Кот сидел на краю лежанки и осторожно заглядывал за угол печки, наблюдая за кем-то невидимым мне. Пришлось и мне ползти удовлетворять любопытство. По кухонному закутку, суетливо заглядывая в каждую щель, сновал домовой. Около полуметра ростом, какой-то припылённый, взъерошенный и помятый, он явно искал поесть.

— Прости меня, нерадивую, дедушка домовой! — тихо сказала я. — Запамятовала, какое нынче число, и не поставила тебе угощение.

Домовой резко обернулся на мой голос, внимательно осмотрел кота, потом меня и спросил:

— По осени другая была?

— Другая, — ответила, спуская ноги с лежанки. — Сейчас мы с Филиппом. Я — Агуня, а тебя как звать, дедушка?

— Трофимом кличут.

— Ты, дедушка Трофим, помойся пока, а я на стол соберу. Ты что хочешь на завтрак?

Кот наблюдал за моими хлопотами и явно ревновал:

— Чего ты с ним так носишься?

— Не бухти! Нам с домовым ссориться не с руки. Кто за домом присмотрит, когда мы летом путешествовать полетим? Да и по хозяйству поможет, если что.

— Что за день такой, что кормить его надо?

— Первое апреля, лапушка! День домового. Они в этот день из спячки зимней выходят, и встретить надо по-доброму.

Достала из сундука полотенце чистое, положила на спинку ворчащего кота и попросила отнести в ванную нашу, где в лохани с горячей водой плескался Трофим.

— Ох, порадовала, хозяюшка! Меня никто до этого помыться не приглашал. Всё украдкой да потихоньку. А ты даже ширинку прислала с котиком, — попивая травяной чай из блюдца и прикусывая кристаллики от кусочка сахара, домовой наслаждался жизнью.

— Как иначе, дедушка? Живем в одном доме, значит, уважать друг друга должны. Только ты не обессудь, у нас гость скоро завтракать придёт. Он в бане ночует.

— Всё сладим в лучшем виде, — кивнул Трофим, запил чаем последние крупинки сахара, утерся полотенцем, которое висело у него на шее, и бросился к печи.
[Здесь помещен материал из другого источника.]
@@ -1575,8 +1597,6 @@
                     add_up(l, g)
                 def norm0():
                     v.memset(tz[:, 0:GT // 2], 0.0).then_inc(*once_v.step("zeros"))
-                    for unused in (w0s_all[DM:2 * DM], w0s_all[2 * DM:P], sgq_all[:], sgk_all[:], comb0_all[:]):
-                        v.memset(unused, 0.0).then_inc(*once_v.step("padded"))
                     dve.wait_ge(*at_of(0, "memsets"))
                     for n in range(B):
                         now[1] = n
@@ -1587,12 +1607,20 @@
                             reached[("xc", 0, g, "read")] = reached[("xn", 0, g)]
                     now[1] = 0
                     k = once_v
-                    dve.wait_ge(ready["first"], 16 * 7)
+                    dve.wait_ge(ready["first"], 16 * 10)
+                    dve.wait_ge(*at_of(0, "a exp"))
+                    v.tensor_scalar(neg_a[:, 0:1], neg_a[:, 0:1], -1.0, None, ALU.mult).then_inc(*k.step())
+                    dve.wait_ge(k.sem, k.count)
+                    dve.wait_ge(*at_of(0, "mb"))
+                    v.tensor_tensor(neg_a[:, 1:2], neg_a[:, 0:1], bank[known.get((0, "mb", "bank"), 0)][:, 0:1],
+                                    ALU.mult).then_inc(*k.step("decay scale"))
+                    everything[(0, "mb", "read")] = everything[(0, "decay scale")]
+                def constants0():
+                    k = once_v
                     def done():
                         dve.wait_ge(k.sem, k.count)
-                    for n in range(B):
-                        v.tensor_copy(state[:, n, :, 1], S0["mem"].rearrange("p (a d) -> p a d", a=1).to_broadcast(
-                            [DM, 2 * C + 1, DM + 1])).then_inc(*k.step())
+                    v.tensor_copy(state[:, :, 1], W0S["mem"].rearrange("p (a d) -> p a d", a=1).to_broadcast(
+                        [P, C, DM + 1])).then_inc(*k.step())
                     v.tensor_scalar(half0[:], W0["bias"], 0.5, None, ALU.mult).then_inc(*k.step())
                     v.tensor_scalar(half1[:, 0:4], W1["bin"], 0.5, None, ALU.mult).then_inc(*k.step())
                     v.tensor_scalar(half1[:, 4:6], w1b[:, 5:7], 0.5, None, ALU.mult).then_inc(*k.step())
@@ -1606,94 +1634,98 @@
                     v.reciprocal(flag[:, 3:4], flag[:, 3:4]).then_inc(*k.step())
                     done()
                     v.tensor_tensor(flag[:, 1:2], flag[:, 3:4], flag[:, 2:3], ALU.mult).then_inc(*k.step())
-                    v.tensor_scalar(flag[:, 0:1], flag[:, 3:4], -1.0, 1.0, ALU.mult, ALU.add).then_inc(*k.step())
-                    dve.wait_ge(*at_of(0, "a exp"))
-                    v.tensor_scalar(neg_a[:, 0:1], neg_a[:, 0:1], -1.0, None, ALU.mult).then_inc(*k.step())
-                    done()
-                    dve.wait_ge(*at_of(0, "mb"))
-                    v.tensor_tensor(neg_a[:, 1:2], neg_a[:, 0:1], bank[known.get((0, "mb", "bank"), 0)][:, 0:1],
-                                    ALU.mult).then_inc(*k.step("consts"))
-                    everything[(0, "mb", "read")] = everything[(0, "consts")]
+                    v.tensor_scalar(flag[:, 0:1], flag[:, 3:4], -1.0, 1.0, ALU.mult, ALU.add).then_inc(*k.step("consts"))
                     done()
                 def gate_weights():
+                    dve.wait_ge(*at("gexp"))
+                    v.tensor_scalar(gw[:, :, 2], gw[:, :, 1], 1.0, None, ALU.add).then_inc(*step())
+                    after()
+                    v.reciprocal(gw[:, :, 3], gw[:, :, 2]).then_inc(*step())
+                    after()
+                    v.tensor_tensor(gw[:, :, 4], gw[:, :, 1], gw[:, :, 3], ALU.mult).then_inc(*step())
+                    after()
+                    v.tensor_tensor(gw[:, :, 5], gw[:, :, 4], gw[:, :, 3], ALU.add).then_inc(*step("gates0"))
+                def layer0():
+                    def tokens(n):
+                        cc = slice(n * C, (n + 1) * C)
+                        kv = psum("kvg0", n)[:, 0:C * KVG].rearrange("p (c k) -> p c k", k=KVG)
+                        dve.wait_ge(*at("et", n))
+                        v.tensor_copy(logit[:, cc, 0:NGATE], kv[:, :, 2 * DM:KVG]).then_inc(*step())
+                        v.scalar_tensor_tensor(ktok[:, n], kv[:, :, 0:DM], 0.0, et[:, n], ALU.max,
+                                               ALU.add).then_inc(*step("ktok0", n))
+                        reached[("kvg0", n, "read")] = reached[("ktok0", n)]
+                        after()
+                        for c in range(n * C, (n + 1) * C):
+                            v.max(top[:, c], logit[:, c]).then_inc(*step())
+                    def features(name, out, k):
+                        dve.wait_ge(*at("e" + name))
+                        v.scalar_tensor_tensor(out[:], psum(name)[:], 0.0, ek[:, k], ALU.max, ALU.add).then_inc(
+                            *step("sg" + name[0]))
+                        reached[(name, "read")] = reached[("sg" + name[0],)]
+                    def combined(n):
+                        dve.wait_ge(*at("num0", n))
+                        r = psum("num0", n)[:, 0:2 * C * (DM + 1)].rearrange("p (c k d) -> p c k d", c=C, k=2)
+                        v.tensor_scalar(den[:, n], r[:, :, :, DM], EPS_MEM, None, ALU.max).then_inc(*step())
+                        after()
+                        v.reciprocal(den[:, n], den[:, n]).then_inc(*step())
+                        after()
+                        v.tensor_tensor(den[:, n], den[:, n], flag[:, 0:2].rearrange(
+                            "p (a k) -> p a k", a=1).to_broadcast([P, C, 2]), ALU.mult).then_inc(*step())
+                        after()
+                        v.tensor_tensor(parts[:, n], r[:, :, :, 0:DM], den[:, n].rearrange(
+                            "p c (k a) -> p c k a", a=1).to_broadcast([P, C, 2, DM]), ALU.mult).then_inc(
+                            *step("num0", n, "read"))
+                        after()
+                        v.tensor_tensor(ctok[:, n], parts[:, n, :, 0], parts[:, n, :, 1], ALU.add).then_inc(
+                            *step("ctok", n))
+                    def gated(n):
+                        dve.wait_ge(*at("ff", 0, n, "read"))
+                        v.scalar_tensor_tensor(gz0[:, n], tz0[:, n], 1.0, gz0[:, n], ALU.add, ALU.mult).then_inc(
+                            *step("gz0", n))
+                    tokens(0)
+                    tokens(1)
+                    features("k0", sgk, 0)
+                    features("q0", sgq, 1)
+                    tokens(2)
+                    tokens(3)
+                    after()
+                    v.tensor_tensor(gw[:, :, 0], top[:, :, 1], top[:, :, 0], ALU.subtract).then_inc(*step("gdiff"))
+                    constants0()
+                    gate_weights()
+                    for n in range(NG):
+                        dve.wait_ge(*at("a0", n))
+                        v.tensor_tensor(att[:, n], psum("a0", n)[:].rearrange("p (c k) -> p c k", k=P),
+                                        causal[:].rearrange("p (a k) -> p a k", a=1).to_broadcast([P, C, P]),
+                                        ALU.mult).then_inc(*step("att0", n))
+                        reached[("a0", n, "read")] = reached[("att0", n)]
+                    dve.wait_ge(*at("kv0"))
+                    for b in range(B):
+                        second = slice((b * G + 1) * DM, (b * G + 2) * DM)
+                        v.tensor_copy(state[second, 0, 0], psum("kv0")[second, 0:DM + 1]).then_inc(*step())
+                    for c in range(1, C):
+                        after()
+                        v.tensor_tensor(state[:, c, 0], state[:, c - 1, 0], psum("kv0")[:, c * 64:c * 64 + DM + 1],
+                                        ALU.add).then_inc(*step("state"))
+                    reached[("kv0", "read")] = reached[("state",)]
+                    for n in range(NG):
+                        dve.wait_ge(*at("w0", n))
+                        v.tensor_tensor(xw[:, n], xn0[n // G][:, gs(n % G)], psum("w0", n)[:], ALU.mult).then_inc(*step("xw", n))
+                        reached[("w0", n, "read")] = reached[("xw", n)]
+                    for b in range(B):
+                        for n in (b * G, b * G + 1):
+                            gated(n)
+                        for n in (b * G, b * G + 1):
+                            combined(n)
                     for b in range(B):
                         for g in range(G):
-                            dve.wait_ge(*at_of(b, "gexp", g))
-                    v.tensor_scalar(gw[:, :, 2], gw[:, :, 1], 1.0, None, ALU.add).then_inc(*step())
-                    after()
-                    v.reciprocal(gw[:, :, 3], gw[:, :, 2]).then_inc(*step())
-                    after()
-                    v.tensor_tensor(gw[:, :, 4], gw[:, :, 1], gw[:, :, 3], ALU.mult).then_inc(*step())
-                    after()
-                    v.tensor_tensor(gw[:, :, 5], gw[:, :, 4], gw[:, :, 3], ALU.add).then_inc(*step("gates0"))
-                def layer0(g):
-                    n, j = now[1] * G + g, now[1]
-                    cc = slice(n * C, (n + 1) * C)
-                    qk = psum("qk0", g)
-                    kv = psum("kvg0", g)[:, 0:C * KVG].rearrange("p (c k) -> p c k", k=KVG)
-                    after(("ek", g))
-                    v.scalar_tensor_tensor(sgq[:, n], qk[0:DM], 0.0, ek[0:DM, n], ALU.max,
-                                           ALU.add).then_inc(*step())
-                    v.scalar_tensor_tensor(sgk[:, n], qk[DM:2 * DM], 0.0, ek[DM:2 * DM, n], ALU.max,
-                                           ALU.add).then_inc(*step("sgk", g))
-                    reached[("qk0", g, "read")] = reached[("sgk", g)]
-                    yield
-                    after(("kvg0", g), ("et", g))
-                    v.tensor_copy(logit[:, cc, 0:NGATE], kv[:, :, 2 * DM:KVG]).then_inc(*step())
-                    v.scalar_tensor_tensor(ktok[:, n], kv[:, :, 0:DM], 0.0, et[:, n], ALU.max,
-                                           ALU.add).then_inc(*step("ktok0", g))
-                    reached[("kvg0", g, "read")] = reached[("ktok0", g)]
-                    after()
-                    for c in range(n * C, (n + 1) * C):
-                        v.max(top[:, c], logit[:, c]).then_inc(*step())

Даже не поняла сначала, что он делает, так быстро все замелькало в ловких руках домового. Вот из кладовой принеслись припасы, досталось сито, миски, веселки, и, как на арене у жонглёра-виртуоза, все заскакало, завертелось, закружилось в слаженном хороводе. Домовой, соскучившийся за зиму по работе, готовил еду.

— Да я же не это имела в виду! — всплеснула руками. — Что же я делать буду, если ты даже еду готовишь?

— Крестиком вышивай, — хором хихикнули домовой и кот.

Топот каблуков по ступеням прервал наше веселье. Трофим, поставив противень в печь, закрыл её заслонкой и исчез, как будто его и не было. Кот зевнул и растянулся на мягком тюфячке теплой лежанки, а я принялась готовить смесь трав для утреннего чая.

— По добру ли ночевала, хозяюшка? — Акамир не то поприветствовал меня поклоном, не то просто в дверях пригнулся, чтобы лбом притолоку не вынести.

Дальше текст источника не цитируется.